Fredy Acuna / December 8, 2025 / 11 min read
Cloudflare Workers AI delivers serverless GPU inference at the edge, enabling you to add AI capabilities—embeddings, content moderation, smart suggestions—without managing infrastructure. This guide goes beyond basic docs to cover real architectural patterns, cost optimization, and production gotchas.

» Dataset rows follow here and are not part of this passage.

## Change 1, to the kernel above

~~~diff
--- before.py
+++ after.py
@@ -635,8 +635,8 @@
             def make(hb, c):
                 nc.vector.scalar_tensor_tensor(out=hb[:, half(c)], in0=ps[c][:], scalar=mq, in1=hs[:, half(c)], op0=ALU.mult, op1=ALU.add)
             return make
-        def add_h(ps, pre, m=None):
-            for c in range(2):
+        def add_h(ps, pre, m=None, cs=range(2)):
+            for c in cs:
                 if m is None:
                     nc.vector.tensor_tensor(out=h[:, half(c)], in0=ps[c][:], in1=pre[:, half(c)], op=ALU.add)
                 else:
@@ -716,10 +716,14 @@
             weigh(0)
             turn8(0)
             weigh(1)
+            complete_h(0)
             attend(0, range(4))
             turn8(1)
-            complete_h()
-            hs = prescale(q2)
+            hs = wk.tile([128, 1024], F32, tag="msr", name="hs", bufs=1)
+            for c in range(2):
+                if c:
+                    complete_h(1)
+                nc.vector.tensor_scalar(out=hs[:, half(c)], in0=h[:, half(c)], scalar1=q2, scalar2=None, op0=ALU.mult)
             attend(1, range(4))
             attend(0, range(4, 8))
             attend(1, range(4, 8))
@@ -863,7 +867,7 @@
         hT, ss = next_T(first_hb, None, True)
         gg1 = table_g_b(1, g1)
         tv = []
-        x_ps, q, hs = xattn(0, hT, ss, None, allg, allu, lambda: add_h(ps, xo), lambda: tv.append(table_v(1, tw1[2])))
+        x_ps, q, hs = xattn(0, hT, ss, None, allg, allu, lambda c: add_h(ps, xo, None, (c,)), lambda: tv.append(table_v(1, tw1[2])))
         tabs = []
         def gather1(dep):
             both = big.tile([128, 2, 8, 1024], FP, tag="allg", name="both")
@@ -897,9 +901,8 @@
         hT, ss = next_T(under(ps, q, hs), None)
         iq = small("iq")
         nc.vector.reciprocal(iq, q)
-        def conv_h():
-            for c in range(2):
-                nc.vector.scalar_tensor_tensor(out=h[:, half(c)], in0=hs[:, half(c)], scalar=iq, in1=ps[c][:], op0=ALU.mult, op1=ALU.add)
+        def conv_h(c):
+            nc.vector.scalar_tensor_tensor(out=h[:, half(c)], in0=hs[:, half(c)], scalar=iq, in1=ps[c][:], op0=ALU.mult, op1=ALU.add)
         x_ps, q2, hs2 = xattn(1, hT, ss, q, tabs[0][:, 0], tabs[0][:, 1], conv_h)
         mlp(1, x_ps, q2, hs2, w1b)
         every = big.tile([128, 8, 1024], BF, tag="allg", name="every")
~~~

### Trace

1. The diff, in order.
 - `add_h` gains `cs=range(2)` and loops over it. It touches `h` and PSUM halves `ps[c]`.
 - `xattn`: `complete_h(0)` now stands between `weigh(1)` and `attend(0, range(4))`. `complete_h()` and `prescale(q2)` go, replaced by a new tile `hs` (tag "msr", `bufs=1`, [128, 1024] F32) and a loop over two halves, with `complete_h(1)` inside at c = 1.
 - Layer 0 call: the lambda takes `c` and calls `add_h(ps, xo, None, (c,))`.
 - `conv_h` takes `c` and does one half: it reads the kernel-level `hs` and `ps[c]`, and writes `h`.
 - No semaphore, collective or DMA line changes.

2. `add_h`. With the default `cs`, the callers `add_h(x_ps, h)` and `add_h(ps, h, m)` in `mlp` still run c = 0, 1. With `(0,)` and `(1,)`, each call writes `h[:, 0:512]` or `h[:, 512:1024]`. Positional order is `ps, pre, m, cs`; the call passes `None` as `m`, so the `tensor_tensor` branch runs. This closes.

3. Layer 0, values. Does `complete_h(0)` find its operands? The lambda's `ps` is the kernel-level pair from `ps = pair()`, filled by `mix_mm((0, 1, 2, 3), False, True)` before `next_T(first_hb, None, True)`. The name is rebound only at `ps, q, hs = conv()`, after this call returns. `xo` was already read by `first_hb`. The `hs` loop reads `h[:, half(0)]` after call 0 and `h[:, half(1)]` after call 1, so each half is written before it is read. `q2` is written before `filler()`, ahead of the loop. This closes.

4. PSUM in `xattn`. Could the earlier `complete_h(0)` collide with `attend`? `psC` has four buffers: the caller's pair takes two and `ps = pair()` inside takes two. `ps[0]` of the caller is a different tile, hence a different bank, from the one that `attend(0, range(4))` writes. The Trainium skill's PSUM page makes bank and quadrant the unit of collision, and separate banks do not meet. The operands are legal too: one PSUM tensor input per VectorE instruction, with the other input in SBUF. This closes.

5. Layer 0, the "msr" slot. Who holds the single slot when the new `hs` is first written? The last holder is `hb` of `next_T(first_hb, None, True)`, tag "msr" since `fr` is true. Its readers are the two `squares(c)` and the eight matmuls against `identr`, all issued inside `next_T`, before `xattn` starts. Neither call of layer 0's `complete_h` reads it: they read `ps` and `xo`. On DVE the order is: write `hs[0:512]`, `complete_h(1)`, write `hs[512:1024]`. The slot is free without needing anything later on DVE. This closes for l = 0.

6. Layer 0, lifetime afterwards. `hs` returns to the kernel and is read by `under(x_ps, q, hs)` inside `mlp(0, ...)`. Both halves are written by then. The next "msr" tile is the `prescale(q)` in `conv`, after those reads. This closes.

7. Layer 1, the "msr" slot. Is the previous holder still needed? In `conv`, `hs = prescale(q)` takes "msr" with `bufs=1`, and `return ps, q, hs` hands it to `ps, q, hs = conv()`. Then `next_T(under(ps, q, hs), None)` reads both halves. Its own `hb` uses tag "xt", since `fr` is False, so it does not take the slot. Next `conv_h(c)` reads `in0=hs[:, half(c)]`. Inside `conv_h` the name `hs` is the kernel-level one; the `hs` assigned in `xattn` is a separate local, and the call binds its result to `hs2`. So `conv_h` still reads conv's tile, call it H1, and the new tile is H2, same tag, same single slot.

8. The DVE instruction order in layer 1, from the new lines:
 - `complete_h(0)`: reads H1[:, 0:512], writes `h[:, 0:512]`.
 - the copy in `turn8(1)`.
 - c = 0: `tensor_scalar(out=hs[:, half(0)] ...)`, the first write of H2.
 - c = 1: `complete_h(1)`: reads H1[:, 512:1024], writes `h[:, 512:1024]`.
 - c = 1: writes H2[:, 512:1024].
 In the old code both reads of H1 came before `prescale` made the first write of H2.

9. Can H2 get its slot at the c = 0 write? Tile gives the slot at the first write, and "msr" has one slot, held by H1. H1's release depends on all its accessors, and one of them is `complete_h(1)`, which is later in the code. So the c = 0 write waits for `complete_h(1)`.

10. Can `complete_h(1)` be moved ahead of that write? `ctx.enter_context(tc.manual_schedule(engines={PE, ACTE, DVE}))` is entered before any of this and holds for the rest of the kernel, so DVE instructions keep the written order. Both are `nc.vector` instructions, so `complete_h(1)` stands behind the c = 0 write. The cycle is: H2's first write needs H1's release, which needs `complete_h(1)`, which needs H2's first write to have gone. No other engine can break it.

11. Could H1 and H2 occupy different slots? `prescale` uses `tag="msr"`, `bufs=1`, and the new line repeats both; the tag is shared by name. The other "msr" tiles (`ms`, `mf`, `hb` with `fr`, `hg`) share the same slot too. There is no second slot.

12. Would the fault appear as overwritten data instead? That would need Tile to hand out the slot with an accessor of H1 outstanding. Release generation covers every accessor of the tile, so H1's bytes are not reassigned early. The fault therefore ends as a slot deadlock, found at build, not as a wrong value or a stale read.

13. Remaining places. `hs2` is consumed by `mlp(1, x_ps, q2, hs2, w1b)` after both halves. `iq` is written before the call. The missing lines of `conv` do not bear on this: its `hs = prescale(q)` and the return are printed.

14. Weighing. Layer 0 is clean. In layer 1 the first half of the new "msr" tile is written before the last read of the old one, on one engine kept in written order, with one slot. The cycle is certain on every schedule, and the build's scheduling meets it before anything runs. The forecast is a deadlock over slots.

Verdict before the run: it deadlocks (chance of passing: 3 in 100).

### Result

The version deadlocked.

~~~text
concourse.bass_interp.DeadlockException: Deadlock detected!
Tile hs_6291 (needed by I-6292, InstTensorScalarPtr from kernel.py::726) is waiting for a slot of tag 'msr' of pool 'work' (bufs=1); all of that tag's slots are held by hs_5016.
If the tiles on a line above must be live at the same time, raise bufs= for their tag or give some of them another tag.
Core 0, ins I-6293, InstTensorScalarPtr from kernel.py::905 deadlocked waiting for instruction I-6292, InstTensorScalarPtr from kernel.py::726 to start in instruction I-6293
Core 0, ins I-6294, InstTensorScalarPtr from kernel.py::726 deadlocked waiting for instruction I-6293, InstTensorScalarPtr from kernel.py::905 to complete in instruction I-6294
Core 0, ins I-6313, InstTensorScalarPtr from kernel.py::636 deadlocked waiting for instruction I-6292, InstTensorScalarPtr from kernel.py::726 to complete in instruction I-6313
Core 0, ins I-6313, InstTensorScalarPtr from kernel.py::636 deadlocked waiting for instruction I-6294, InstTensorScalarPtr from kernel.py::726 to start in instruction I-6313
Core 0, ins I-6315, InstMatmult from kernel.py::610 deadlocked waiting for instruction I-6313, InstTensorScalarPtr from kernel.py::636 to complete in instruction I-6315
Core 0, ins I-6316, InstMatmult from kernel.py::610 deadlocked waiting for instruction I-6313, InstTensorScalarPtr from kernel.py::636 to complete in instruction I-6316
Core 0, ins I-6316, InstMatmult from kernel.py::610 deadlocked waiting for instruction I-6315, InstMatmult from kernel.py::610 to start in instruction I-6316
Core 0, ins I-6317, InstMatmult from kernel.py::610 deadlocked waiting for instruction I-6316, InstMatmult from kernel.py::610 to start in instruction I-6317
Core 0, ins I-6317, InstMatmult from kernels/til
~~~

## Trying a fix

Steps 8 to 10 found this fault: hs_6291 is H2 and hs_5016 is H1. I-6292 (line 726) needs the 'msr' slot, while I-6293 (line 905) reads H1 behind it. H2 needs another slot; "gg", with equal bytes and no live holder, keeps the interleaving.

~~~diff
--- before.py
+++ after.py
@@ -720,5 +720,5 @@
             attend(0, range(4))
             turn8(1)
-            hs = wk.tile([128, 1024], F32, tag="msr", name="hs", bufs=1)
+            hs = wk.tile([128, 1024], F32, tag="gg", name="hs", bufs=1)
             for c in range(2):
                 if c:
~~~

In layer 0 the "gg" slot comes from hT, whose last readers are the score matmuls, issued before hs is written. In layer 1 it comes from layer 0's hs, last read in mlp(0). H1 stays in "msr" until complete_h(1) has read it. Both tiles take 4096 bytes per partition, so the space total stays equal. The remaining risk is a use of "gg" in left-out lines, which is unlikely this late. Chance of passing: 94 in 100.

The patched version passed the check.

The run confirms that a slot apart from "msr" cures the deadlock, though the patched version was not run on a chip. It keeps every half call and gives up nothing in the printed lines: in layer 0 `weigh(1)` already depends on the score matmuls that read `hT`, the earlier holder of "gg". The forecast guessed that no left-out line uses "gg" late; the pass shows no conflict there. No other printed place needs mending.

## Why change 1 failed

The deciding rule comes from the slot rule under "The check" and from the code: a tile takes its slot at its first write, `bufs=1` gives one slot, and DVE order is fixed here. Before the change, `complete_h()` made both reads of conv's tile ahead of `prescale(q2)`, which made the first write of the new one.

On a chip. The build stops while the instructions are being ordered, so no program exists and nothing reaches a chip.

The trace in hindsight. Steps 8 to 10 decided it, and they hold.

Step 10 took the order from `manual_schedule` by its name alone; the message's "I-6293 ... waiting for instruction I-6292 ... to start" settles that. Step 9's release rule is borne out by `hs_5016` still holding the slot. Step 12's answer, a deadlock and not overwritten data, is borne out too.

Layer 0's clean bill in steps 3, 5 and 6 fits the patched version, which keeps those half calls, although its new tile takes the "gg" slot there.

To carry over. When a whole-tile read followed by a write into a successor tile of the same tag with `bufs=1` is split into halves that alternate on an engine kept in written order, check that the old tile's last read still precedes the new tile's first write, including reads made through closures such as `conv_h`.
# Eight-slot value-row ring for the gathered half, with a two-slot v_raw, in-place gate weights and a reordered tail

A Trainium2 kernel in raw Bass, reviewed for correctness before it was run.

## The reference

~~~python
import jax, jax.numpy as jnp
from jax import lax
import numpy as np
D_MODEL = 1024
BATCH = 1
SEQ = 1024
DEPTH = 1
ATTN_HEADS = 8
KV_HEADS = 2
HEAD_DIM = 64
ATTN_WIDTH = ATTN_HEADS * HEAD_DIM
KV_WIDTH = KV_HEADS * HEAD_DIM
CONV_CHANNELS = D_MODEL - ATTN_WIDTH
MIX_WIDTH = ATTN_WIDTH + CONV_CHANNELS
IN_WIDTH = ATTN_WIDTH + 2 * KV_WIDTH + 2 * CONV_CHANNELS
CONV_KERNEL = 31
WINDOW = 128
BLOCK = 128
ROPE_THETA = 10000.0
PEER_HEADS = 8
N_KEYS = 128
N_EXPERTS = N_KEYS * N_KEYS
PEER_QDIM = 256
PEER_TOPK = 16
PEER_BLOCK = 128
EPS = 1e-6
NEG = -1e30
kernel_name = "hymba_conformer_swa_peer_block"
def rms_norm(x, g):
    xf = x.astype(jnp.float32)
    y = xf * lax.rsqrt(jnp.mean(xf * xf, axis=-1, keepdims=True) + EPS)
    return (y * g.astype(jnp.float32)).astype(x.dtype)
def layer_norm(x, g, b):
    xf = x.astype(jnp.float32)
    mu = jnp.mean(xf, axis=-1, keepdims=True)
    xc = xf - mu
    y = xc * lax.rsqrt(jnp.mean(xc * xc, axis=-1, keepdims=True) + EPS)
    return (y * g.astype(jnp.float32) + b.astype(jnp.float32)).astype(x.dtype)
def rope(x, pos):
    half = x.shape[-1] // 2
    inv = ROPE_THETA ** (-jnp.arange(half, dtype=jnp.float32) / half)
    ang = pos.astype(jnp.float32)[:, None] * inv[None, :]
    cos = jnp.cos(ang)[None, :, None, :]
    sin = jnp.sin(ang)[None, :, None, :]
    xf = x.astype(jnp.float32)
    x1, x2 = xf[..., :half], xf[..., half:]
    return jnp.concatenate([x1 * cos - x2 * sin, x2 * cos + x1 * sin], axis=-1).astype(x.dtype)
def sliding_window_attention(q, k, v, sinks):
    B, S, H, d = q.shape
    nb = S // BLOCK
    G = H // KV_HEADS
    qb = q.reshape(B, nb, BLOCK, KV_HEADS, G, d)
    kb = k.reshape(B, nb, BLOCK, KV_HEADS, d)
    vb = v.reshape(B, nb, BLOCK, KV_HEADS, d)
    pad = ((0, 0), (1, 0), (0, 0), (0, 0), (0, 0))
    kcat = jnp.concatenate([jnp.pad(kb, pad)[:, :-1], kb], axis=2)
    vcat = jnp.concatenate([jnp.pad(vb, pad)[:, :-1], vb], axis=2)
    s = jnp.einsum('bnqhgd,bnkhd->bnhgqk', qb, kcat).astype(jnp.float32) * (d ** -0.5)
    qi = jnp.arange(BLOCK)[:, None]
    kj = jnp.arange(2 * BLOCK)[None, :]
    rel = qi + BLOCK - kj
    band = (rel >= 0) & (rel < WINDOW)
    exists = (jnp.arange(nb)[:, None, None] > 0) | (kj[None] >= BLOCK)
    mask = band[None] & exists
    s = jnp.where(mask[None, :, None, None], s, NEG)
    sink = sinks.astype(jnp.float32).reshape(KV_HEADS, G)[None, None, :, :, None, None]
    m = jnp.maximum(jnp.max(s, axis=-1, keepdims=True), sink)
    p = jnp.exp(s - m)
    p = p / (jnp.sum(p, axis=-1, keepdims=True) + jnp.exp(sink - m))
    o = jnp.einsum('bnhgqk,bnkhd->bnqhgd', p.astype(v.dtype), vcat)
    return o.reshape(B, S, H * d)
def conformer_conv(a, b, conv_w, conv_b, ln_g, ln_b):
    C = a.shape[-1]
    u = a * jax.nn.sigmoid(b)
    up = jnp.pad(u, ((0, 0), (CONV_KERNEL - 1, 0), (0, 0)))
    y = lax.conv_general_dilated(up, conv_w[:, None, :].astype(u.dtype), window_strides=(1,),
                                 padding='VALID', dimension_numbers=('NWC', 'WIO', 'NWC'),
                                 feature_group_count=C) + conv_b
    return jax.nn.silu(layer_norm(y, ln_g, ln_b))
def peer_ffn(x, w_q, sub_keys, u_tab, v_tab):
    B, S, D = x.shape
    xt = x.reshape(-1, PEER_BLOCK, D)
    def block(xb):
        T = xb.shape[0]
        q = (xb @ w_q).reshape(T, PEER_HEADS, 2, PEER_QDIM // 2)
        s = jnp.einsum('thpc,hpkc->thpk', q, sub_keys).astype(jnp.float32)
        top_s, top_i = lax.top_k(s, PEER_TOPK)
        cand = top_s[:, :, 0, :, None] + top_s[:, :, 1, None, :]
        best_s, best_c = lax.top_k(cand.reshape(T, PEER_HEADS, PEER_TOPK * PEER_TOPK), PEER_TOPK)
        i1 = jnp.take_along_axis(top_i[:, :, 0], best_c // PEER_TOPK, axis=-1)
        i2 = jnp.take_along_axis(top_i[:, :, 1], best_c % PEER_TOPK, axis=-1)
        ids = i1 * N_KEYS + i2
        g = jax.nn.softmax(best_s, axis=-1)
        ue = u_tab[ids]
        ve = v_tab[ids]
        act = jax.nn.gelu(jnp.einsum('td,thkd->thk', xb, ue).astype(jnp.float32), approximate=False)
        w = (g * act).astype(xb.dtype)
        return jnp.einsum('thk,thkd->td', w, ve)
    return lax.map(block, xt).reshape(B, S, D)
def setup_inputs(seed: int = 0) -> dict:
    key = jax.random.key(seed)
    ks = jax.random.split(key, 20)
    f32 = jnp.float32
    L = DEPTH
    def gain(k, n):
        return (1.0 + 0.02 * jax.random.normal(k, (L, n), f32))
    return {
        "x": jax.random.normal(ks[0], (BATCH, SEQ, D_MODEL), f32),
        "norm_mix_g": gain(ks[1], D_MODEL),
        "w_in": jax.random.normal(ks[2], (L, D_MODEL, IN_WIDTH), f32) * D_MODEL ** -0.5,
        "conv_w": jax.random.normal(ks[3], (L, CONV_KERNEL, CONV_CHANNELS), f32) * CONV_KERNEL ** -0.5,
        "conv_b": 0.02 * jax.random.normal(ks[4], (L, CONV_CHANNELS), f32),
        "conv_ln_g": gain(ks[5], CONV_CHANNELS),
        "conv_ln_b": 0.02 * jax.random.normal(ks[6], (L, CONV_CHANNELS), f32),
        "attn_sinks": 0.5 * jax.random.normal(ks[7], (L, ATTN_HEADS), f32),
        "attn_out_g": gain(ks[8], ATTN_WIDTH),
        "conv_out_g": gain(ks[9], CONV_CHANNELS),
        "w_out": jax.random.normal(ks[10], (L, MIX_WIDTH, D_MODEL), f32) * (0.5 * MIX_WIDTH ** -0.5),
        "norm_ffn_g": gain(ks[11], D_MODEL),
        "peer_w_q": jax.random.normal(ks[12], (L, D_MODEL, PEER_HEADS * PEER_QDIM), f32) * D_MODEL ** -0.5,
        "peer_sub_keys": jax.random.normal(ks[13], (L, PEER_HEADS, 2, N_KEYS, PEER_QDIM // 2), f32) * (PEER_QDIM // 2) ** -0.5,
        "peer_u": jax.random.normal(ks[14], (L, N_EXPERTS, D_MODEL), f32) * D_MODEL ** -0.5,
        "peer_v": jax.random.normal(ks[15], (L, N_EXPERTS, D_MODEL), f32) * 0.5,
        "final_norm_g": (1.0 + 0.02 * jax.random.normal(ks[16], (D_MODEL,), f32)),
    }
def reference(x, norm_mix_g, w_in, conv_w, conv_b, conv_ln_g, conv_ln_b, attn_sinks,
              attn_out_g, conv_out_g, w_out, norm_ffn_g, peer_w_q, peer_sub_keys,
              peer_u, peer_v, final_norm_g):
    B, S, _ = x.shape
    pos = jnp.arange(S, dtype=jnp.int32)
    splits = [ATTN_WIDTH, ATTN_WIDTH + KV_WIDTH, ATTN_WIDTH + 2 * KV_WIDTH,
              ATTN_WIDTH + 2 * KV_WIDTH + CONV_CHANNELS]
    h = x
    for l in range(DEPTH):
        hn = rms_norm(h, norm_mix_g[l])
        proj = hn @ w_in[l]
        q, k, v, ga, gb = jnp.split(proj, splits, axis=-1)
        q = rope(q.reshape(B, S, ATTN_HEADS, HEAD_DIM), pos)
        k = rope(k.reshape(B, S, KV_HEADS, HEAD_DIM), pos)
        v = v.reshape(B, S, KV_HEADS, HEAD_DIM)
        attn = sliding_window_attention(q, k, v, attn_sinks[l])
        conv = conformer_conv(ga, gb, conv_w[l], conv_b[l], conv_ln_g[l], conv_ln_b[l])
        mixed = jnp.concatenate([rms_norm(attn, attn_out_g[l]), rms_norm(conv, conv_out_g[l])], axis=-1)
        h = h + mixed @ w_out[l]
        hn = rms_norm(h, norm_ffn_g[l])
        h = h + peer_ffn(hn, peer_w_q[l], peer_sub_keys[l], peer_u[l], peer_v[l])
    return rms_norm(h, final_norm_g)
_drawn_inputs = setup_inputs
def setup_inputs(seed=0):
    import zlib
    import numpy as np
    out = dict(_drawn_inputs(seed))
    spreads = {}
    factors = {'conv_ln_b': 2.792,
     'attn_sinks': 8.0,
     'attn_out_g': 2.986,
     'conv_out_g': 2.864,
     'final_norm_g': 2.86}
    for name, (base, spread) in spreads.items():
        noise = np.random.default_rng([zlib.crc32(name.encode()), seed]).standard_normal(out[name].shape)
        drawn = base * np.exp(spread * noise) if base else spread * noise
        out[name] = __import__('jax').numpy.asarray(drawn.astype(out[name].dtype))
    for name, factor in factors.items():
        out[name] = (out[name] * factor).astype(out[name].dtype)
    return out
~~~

Modern Workers projects use wrangler.jsonc (JSON with comments)—Cloudflare now recommends this over TOML for new projects:
{
"$schema": "./node_modules/wrangler/config-schema.json",
"name": "my-ai-app",
"main": "src/index.ts",
"compatibility_date": "2024-12-01",
"ai": { "binding": "AI" },
"vectorize": [{
"binding": "TASK_INDEX",
"index_name": "tasks-vector-index"
}],
"d1_databases": [{
"binding": "DB",
"database_name": "myapp",
"database_id": "<YOUR_DATABASE_ID>",
"migrations_dir": "migrations"
}],
"kv_namespaces": [{
"binding": "CACHE",
"id": "<YOUR_KV_ID>",
"preview_id": "<YOUR_PREVIEW_KV_ID>"
}],
"queues": {
"producers": [{ "binding": "EMBEDDING_QUEUE", "queue": "embedding-jobs" }],
"consumers": [{ "queue": "embedding-jobs", "max_batch_size": 10, "max_batch_timeout": 5 }]
},
"observability": { "enabled": true, "head_sampling_rate": 0.1 }
}
TypeScript interface for your environment bindings:
export interface Env {
AI: Ai;
TASK_INDEX: Vectorize;
DB: D1Database;
CACHE: KVNamespace;
EMBEDDING_QUEUE: Queue;
API_KEY: string;
}
Important: Never put secrets in your config file. Use
npx wrangler secret put API_KEYand store local development secrets in.dev.vars(add to.gitignore).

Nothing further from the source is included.